VadimEmergence Physics does not determine every facet of biology! Biology is a great example of what is called emergence - the phenomena where the composite of many simple entities has properties that the entities themselves do not possess (and which are not always predictable on the basis of the prop...

If "Physics does not determine every facet of biology! " then you should give an explicit example of where the basic physical laws are in principle insufficient to explain some fact in biology. The examples you show are all cases where it is simply way to complex to do it ab initio from the physical laws. In your programming example you are e.g. ignoring the fact that you should also describe the programmer. 1/2
And let us not forget: "emergence" means that there are some collective phenomena that come as a surprise from considering the physical laws. It does not mean that the physical laws are unable to explain it or that we need something outside the physical laws. It just means that we haven't yet found the link between the fundamental and the effective theory. 2/2
@Oбжорoв - What you say is true, but I don't think it is what he meant. He is saying physics is like a dictionary. Biology is like poetry. You need a dictionary because you need to know what words you can use. But you also need something more to describe how words can be put together in pleasing and grammatically correct ways. Or in this case, can and have been put together.

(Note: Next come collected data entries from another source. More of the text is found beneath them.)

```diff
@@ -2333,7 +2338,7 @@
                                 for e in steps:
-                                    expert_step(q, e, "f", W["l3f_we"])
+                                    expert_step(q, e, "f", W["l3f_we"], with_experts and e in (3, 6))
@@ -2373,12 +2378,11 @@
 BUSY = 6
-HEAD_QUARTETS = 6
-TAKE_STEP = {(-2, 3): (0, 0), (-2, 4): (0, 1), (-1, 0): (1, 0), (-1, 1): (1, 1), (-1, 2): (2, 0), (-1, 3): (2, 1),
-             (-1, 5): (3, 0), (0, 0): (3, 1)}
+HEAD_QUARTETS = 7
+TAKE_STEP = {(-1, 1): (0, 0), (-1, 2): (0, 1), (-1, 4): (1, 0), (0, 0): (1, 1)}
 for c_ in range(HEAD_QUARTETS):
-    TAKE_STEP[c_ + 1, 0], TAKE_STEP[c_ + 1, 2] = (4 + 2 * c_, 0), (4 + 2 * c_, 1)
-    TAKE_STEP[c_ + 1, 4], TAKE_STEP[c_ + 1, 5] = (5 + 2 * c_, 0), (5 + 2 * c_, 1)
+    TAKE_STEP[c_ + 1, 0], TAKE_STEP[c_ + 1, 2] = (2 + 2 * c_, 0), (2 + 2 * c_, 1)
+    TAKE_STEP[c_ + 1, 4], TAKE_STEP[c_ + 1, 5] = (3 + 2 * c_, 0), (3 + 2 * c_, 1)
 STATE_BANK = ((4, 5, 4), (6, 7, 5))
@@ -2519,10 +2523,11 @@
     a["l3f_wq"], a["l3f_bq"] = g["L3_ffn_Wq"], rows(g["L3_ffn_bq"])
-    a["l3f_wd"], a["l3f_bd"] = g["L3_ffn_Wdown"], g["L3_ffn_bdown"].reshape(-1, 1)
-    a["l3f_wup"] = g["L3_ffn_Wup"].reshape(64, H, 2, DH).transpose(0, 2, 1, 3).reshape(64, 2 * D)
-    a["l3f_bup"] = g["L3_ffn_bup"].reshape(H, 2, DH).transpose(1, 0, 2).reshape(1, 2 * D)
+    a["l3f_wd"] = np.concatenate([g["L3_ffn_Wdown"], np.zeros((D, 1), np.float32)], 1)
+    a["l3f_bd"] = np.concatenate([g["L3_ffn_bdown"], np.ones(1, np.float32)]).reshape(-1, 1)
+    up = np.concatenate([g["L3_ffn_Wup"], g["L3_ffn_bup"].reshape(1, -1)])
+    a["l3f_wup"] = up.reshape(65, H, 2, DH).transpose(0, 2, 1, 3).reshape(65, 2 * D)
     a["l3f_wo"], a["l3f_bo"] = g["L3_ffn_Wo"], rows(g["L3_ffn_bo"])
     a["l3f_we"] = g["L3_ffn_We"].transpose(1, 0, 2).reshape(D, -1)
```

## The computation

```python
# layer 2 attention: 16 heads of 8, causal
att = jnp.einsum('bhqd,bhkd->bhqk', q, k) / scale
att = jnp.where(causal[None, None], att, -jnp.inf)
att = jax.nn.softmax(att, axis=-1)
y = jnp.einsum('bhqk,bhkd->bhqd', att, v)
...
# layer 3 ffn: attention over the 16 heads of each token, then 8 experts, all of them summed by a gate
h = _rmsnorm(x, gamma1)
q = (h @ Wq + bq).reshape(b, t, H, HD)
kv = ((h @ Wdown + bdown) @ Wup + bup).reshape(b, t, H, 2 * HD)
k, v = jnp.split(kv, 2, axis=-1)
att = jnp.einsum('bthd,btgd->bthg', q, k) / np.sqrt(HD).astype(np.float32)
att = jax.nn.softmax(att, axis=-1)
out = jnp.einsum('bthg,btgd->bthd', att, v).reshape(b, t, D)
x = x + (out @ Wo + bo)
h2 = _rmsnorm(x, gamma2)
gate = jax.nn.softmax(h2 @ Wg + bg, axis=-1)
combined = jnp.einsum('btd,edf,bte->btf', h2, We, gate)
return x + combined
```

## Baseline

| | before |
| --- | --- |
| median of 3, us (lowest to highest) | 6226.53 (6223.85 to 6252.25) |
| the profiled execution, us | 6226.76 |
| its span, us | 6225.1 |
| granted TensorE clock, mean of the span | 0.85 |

@Oбжорoв what I mean that physics is necessary, but not sufficient - does it make sense?
@mmesser314 still I don’t agree. The something more is a person and that person can also be described in principle by fundamental physical laws. Maybe I am just a hardcore reductionist and don’t like it when people leave some opening for something out there that is in addition to the basic fundamental laws as we know them.
@vadim I am probably nitpicking, but if you mean to come up with practice and useful description of the areas like biology, physics is not sufficient in the sense that it is way too complex to try to derive all biological phenomena from basic fundamental laws and you will always need some phenomenology, then I agree. But in principle I believe (and yes it is a belief) that ultimately everything follows form the physical laws. There simply is nothing else. And to be 100% clear, that does not imply that chemistry, biology, etc are in any way "lesser" sciences, imo.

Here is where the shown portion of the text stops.